The simplest case -- a magic command on its own line gets prefixed:

# Before                              # After
%pip install transformers             # MAGIC %pip install transformers
!nvidia-smi                           # MAGIC !nvidia-smi
%sql SELECT * FROM my_table           # MAGIC %sql SELECT * FROM my_table
dbutils.library.restartPython()       # MAGIC dbutils.library.restartPython()

Multiline continuations

When a %pip install spans multiple lines with \, all continuation lines are prefixed:

# Before
%pip install -U \
  transformers==4.57.6 \
  datasets==4.5.0 \
  peft==0.18.1

# After
# MAGIC %pip install -U \
# MAGIC   transformers==4.57.6 \
# MAGIC   datasets==4.5.0 \
# MAGIC   peft==0.18.1

Conditional installs

When a magic command is inside a block, the entire block is prefixed -- the if statement itself and all lines inside it.

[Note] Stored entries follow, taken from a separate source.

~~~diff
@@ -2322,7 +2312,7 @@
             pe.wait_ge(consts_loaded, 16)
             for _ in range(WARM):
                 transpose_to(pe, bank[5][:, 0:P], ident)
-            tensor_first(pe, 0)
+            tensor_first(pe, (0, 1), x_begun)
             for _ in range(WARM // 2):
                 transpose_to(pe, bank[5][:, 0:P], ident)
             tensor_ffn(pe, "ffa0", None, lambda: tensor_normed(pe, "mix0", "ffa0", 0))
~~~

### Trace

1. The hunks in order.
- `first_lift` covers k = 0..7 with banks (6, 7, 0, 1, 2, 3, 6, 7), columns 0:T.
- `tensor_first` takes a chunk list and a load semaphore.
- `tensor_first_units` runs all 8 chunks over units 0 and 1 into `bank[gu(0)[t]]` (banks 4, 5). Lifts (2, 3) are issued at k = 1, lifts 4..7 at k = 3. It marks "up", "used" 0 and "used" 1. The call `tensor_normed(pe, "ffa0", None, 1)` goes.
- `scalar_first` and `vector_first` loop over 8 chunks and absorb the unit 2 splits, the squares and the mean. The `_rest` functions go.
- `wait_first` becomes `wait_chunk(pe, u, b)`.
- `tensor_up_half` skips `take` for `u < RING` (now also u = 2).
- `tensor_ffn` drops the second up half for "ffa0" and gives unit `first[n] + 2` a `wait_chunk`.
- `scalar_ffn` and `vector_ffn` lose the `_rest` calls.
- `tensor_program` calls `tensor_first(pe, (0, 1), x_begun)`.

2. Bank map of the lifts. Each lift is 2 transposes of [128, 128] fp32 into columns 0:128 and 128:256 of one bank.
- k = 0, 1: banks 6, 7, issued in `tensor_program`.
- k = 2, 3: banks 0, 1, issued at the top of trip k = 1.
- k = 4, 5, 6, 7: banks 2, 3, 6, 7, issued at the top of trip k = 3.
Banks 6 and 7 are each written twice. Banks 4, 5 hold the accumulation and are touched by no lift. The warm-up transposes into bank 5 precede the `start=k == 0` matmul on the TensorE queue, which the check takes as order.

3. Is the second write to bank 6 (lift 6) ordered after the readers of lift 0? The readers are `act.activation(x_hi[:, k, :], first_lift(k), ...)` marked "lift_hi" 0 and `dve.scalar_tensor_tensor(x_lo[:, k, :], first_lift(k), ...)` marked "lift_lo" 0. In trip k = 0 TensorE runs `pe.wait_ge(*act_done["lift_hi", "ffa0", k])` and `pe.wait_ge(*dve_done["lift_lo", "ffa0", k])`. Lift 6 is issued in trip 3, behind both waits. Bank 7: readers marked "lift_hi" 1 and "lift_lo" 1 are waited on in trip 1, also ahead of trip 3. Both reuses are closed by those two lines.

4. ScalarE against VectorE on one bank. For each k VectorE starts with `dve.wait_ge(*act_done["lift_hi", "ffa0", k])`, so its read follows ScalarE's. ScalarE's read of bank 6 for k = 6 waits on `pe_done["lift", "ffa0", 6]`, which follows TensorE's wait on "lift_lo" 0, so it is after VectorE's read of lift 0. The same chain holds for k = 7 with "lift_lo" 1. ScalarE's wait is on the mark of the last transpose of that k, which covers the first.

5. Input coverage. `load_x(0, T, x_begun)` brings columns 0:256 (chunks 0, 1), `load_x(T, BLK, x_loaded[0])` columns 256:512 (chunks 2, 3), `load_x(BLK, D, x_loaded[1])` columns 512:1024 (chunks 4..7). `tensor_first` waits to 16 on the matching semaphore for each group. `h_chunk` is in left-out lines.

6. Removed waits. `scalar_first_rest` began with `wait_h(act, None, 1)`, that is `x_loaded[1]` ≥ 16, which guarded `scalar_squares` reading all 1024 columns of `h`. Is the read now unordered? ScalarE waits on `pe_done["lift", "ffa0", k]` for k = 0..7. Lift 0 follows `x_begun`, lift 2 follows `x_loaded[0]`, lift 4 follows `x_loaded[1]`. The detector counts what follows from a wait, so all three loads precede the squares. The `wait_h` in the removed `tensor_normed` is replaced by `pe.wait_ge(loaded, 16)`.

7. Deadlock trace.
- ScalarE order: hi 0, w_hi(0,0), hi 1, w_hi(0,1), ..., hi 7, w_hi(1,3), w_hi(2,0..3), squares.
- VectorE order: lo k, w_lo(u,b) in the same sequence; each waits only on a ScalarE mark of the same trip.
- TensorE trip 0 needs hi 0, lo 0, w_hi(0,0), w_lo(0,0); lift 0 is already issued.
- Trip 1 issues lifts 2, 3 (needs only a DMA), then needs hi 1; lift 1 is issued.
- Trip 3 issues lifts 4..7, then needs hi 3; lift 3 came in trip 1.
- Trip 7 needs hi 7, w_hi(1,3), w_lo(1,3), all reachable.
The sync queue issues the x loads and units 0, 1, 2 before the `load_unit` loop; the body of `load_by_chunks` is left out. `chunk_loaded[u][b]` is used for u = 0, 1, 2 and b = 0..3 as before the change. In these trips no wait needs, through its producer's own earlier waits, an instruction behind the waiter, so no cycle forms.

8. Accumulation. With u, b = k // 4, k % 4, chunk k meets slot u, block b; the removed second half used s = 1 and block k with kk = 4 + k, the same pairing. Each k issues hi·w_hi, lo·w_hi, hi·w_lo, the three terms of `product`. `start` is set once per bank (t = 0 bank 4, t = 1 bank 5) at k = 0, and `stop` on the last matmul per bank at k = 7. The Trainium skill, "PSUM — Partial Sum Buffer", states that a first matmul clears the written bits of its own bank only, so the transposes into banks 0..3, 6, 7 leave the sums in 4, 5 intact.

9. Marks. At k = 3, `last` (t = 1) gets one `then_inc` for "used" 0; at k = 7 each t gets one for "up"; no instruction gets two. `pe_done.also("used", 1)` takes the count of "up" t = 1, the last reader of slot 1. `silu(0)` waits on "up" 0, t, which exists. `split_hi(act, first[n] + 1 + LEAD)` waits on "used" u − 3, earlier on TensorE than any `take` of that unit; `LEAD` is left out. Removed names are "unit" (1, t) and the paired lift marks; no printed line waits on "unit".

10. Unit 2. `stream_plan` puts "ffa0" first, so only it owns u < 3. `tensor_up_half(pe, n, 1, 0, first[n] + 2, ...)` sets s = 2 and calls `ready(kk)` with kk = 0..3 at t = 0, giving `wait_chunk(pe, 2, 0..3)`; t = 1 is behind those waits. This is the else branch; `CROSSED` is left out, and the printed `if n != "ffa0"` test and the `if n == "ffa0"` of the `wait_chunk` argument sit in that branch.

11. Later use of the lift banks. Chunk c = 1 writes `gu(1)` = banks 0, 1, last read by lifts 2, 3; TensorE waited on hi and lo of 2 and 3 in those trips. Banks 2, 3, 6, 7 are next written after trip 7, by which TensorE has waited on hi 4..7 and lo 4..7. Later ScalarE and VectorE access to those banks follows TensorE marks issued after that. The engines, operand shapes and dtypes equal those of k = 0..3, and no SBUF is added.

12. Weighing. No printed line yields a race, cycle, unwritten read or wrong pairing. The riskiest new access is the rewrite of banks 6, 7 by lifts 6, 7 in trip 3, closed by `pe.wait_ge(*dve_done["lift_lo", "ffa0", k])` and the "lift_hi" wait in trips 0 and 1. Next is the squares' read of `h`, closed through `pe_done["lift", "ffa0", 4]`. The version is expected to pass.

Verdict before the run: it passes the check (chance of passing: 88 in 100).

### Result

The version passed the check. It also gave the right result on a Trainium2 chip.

This is necessary because Databricks needs the whole block to be in magic context:

# Before
if COMPUTE_ENV == "serverless":
    %pip install -U hf_transfer

# After
# MAGIC if COMPUTE_ENV == "serverless":
# MAGIC     %pip install -U hf_transfer

Compound blocks (if/else, try/except)

The tool treats if/elif/else and try/except/finally as single units. If magic appears in any branch, the entire compound block is prefixed:

# Before
try:
    import bitsandbytes
except:
    %pip install bitsandbytes

# After
# MAGIC try:
# MAGIC     import bitsandbytes
# MAGIC except:
# MAGIC     %pip install bitsandbytes

This also works when magic only appears in a secondary branch like else or except -- the entire block from the opening if or try is prefixed.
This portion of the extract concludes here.